Ses souvenirs étaient confus, aujourd’hui encore.
Sergueï était venu vers eux, enjambant les corps étendus sur le
pont. Puis il avait hélé un taxi et les avait fourrés dedans pour
les renvoyer chez eux. Deux semaines s’étaient écoulées depuis ce
moment-là, et elle ne l’avait plus revu.
O.P. lui avait raconté ce qu’il avait appris — la
confrontation avec les hommes du Silence et les deux cadavres
qu’elle était parvenue à identifier. L'assistant d’André, et cette
femme qu’elle avait rencontrée au café. Un ennemi et une alliée
malgré elle.
Elle avait laissé un message sur le répondeur de
Sergueï, ce jour-là, mais il n’avait jamais rappelé. Elle savait
juste qu’il avait envoyé un rapport au Quad — ou à ce qu’il en
restait. Bart avait les deux jambes dans le plâtre et une minerve
autour du cou. Susan commençait tout juste à récupérer de ses
brûlures au second degré. Beyl avait reçu une décharge de Courant
dans les poumons — elle était morte la nuit suivante, entourée de
ce troupeau qu’elle avait guidé durant tant d’années. Le doux
motard, Rick, avait été
emporté par une overdose de Courant. Michaela était plongée dans un
coma profond dont personne ne savait si elle sortirait un jour.
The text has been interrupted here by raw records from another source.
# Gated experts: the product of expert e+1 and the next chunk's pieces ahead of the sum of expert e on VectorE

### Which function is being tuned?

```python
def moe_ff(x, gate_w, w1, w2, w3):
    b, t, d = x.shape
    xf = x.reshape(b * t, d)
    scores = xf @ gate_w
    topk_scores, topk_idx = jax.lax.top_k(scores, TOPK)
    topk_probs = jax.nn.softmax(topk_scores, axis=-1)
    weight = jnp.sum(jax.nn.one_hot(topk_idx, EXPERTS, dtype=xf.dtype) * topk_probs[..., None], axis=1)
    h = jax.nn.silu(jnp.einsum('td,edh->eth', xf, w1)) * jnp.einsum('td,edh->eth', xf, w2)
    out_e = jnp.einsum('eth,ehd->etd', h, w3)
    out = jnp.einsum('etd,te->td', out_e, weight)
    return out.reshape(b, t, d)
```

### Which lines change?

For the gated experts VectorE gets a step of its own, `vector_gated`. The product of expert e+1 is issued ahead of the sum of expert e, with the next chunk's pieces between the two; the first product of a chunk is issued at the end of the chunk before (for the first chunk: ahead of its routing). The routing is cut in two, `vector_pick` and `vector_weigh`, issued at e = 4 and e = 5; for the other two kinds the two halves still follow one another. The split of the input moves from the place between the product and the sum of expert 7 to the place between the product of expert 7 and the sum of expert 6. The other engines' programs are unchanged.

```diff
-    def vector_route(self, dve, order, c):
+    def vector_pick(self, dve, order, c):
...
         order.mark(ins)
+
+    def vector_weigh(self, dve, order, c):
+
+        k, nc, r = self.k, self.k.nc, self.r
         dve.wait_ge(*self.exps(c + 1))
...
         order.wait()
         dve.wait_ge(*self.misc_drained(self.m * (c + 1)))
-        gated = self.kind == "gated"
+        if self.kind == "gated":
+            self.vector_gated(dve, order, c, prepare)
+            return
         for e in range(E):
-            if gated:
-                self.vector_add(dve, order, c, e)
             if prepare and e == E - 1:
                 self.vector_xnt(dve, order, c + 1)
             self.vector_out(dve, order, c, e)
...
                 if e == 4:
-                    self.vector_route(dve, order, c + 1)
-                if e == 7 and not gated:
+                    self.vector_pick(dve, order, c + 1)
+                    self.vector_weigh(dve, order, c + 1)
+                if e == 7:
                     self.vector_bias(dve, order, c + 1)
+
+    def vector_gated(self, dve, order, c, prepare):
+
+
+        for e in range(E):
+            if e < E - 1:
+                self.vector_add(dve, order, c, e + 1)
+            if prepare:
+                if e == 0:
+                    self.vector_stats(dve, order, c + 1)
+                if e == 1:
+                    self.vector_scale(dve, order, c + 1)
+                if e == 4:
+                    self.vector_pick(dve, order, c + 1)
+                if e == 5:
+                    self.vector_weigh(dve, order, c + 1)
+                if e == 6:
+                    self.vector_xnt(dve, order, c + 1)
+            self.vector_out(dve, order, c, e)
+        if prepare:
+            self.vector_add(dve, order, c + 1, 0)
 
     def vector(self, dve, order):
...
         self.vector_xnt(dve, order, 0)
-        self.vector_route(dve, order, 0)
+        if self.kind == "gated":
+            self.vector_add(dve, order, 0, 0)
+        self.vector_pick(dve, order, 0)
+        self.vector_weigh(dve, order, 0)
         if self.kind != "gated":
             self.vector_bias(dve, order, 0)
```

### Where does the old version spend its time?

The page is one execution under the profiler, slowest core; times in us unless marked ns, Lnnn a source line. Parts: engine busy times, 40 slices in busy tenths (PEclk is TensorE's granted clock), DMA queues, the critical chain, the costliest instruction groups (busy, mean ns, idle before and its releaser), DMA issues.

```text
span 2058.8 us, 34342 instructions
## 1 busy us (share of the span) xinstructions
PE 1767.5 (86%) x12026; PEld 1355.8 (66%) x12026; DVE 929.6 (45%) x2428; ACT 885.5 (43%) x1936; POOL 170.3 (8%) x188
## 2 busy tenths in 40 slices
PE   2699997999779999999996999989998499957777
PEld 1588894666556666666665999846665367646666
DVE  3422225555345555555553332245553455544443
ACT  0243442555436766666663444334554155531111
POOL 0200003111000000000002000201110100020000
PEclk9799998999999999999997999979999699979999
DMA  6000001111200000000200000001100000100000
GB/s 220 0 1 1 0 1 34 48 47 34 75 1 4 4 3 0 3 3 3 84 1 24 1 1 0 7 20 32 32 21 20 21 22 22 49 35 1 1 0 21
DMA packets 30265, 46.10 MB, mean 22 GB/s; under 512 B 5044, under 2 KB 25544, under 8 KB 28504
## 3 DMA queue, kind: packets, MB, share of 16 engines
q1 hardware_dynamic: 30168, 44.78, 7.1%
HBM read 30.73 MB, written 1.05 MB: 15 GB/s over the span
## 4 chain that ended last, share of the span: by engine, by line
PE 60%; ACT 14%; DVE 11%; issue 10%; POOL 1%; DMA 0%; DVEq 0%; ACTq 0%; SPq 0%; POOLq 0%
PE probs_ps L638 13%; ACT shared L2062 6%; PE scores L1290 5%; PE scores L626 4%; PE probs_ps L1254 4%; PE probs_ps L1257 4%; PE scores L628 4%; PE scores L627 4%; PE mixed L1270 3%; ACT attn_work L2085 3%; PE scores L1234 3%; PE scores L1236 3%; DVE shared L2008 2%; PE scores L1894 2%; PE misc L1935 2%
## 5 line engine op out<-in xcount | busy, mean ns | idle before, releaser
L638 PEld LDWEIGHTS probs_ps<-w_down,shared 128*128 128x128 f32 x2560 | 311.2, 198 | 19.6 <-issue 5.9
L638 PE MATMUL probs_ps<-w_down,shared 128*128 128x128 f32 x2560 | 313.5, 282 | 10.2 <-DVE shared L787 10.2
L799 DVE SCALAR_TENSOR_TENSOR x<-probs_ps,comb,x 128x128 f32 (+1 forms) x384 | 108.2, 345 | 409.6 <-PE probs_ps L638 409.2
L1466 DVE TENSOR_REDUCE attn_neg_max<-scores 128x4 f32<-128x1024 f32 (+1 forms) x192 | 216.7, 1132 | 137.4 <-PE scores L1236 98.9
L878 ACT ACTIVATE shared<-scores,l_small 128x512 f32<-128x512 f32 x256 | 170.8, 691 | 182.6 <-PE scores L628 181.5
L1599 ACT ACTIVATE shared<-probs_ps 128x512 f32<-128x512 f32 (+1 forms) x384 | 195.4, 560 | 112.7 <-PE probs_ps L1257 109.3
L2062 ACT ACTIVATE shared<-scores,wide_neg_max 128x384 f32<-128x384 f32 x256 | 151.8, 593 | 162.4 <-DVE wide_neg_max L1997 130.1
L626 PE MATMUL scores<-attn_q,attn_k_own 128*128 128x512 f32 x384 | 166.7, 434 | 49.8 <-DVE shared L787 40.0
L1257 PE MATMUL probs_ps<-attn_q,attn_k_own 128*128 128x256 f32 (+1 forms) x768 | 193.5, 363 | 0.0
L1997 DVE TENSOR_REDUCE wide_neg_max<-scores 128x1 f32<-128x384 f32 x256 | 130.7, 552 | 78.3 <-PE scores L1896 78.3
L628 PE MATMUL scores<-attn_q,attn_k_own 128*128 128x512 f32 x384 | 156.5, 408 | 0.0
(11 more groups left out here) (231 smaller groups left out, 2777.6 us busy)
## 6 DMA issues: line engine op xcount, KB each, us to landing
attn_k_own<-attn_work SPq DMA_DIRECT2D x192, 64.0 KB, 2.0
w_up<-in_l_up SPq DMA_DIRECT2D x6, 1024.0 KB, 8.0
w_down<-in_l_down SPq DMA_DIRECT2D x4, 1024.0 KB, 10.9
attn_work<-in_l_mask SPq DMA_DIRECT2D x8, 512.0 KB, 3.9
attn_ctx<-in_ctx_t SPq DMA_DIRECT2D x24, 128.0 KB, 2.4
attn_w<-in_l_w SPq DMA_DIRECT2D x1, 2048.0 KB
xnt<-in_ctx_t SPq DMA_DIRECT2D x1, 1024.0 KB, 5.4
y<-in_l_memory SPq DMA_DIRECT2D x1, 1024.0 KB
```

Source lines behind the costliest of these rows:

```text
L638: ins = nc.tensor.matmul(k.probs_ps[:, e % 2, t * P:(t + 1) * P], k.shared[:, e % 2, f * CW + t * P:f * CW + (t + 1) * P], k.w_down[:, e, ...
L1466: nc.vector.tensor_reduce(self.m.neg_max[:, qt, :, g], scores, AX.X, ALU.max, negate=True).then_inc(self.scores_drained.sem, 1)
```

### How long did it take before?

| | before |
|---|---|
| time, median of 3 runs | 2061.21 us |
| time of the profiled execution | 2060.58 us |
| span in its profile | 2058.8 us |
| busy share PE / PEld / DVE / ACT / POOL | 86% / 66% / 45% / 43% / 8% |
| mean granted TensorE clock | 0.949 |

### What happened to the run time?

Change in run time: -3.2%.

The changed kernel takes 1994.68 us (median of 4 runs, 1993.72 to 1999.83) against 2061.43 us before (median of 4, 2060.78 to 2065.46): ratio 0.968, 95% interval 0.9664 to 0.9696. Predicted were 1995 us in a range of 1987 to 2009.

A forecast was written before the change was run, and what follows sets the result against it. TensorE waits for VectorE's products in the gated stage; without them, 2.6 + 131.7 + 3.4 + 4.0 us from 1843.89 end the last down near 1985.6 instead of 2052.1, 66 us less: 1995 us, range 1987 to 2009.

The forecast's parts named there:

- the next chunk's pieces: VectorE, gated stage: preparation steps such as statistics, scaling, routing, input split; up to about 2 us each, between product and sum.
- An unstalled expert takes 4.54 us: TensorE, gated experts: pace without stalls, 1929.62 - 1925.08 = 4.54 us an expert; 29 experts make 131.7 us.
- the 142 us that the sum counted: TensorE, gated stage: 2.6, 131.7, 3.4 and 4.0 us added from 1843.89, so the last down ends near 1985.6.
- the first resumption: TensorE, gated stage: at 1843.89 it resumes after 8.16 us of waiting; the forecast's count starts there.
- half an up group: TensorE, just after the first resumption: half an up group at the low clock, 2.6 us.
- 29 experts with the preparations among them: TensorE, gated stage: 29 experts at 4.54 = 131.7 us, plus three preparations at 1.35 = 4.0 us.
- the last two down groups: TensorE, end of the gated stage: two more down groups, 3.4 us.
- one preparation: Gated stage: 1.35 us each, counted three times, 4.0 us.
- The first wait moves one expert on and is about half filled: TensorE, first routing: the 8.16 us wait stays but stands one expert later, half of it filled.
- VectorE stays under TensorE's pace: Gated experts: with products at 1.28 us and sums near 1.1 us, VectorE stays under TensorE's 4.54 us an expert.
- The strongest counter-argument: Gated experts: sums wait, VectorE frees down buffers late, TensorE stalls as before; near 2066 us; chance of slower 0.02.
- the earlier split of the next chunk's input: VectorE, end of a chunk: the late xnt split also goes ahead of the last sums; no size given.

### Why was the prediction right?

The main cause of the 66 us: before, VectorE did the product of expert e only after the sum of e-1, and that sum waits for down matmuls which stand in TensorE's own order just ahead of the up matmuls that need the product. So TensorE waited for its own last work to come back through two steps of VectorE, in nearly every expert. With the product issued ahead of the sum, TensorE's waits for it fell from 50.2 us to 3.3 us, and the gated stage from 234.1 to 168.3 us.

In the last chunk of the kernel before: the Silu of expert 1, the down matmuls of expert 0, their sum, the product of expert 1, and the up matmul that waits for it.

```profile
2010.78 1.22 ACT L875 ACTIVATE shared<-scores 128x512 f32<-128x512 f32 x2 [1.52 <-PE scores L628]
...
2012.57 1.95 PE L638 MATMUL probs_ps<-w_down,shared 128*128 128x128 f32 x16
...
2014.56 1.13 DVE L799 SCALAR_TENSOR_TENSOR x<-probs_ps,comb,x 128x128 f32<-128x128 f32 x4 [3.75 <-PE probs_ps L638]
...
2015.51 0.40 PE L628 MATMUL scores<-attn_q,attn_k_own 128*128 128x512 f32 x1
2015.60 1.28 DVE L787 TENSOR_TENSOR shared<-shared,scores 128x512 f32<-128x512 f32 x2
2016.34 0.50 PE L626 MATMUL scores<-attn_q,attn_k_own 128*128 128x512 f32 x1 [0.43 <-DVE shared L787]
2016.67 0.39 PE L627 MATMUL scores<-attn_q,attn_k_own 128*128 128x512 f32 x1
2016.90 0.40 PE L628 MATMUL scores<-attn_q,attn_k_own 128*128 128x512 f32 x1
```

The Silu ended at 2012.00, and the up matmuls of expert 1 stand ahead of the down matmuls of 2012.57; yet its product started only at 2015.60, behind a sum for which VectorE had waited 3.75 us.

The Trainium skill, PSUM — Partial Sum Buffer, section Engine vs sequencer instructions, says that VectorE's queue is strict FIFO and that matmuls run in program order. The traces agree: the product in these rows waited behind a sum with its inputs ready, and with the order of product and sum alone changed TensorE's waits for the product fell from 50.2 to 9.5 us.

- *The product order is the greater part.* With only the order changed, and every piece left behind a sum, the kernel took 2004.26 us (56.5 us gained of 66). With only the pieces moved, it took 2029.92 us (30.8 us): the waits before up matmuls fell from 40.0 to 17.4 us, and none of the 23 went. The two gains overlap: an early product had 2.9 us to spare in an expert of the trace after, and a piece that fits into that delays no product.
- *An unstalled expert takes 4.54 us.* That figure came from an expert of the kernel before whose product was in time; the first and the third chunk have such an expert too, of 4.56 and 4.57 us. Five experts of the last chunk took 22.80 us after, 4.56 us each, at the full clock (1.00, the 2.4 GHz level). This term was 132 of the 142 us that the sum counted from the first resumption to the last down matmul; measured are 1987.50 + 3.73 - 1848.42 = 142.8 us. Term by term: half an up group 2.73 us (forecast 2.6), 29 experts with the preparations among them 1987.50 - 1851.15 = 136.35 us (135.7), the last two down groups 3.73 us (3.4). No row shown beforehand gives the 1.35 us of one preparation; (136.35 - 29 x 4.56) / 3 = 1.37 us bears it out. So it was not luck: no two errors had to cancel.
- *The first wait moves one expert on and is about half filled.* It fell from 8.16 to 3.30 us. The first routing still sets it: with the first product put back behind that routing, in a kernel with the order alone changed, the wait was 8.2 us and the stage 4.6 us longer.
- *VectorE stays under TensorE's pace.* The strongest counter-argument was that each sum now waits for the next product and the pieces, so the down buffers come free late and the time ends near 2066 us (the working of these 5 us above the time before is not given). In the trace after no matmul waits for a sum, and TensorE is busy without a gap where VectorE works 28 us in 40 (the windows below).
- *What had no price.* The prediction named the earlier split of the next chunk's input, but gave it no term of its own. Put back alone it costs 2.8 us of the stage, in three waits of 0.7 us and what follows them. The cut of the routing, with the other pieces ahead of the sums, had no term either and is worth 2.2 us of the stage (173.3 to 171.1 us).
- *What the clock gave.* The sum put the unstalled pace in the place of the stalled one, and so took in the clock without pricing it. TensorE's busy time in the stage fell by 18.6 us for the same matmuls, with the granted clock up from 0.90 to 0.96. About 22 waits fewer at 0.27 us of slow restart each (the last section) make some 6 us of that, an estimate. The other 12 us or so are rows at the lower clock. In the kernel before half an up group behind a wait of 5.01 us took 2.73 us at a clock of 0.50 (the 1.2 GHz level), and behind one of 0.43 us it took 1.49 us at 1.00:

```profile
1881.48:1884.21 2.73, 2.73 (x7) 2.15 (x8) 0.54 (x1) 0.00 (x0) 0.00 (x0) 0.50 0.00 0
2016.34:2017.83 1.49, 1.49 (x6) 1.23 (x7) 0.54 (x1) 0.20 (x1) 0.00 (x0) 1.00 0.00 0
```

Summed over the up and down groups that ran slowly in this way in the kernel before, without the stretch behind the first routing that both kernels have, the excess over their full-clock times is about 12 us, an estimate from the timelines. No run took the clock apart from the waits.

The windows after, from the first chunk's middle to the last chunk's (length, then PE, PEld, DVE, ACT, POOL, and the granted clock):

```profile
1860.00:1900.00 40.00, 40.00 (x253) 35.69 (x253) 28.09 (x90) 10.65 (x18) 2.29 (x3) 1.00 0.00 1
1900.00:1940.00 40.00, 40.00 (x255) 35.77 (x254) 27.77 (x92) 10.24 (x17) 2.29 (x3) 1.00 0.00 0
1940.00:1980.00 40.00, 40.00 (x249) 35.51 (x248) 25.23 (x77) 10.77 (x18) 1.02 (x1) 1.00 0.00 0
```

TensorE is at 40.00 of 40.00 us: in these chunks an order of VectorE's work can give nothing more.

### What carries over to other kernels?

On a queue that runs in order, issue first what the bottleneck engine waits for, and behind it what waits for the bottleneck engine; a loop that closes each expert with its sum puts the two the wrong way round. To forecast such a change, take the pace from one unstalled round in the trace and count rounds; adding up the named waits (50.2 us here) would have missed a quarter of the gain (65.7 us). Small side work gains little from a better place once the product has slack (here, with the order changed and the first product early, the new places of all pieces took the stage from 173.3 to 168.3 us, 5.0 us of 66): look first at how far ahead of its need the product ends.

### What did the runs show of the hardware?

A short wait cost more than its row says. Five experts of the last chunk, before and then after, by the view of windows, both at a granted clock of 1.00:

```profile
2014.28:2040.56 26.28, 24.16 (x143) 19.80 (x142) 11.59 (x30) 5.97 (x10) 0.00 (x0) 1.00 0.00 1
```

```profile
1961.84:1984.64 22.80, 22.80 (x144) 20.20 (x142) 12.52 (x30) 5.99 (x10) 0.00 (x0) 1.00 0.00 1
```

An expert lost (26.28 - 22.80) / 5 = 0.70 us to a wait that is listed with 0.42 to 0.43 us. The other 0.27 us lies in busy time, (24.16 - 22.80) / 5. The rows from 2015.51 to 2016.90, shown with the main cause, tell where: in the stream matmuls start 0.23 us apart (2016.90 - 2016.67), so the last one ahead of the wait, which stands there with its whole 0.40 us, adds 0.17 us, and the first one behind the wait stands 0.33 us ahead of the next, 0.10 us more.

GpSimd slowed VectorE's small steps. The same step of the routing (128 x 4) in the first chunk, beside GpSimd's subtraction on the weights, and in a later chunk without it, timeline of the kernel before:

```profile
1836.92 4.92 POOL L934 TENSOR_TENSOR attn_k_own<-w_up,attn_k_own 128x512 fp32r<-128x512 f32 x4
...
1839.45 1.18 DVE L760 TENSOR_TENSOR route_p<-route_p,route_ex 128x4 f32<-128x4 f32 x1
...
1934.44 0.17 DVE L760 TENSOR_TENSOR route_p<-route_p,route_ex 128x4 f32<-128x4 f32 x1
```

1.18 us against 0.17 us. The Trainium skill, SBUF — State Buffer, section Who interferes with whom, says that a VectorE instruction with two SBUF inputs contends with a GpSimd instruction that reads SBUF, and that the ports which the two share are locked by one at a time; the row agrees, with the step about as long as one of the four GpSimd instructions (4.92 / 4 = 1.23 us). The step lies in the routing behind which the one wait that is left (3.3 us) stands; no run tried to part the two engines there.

Wren était trop épuisée pour pleurer.
Trop de morts. Trop de deuil.
Elle n’avait même pas la force de faire le deuil
de Sergueï, de ce qui s’était brisé entre eux. C'était leur faute à
tous deux. Elle espérait seulement qu’il se montrerait raisonnable,
qu’il ne jouerait pas avec sa vie, sa santé — qu’il saurait
maîtriser sa « toxicomanie ».
Plus personne ne faisait confiance aux Profanes.
Ni au Silence ou à ses agents. Ce qu’ils avaient fait subir aux «
enfants perdus », à ces Talents qu’ils avaient transformés en
monstres, était impardonnable.
Pendant les longues nuits où elle restait allongée
dans la pénombre, Wren regardait le jeu de reflets sur le médaillon
doré qu’elle avait accroché au-dessus du miroir, dans la chambre.
Et se demandait où avait disparu son innocence.
On était en février. Ses blessures guérissaient
doucement — mais pas ses plaies intérieures. Délicatement, elle en
effleura une, indifférente à la douleur qu’elle provoquait, comme
si c’était une autre qui souffrait.
Elle avait acheté un tapis et un canapé. Elle
avait fait encadrer et avait accroché des photos de sa mère et de
sa grand-mère. Elle avait laissé les rideaux fermés pour pouvoir se
reposer dans la journée, pendant qu'O.P. remplissait son
frigo.
— Quand est-ce que tu as dormi pour la dernière
fois ? finit par lui demander O.P.
— Je dors chaque nuit.
Mal et peu. Elle aurait pu prendre des cachets,
mais elle préférait cet état de somnambulisme que créait
l’épuisement.
— Ce n’est pas fini, tu sais.
Ils étaient assis sur le nouveau canapé et
savouraient un poulet kung pao de chez Noodles. Deux cookies
étaient posés sur la table basse — une autre acquisition
récente.
— Rien n’est… fini, déclara-t-elle.
— Je sais, dit O.P.
Depuis ce matin affreux où ils étaient rentrés en
chancelant, il s’était occupé d’elle. Il l’avait traitée comme si
elle était de verre soufflé, ce qui lui avait donné envie de crier.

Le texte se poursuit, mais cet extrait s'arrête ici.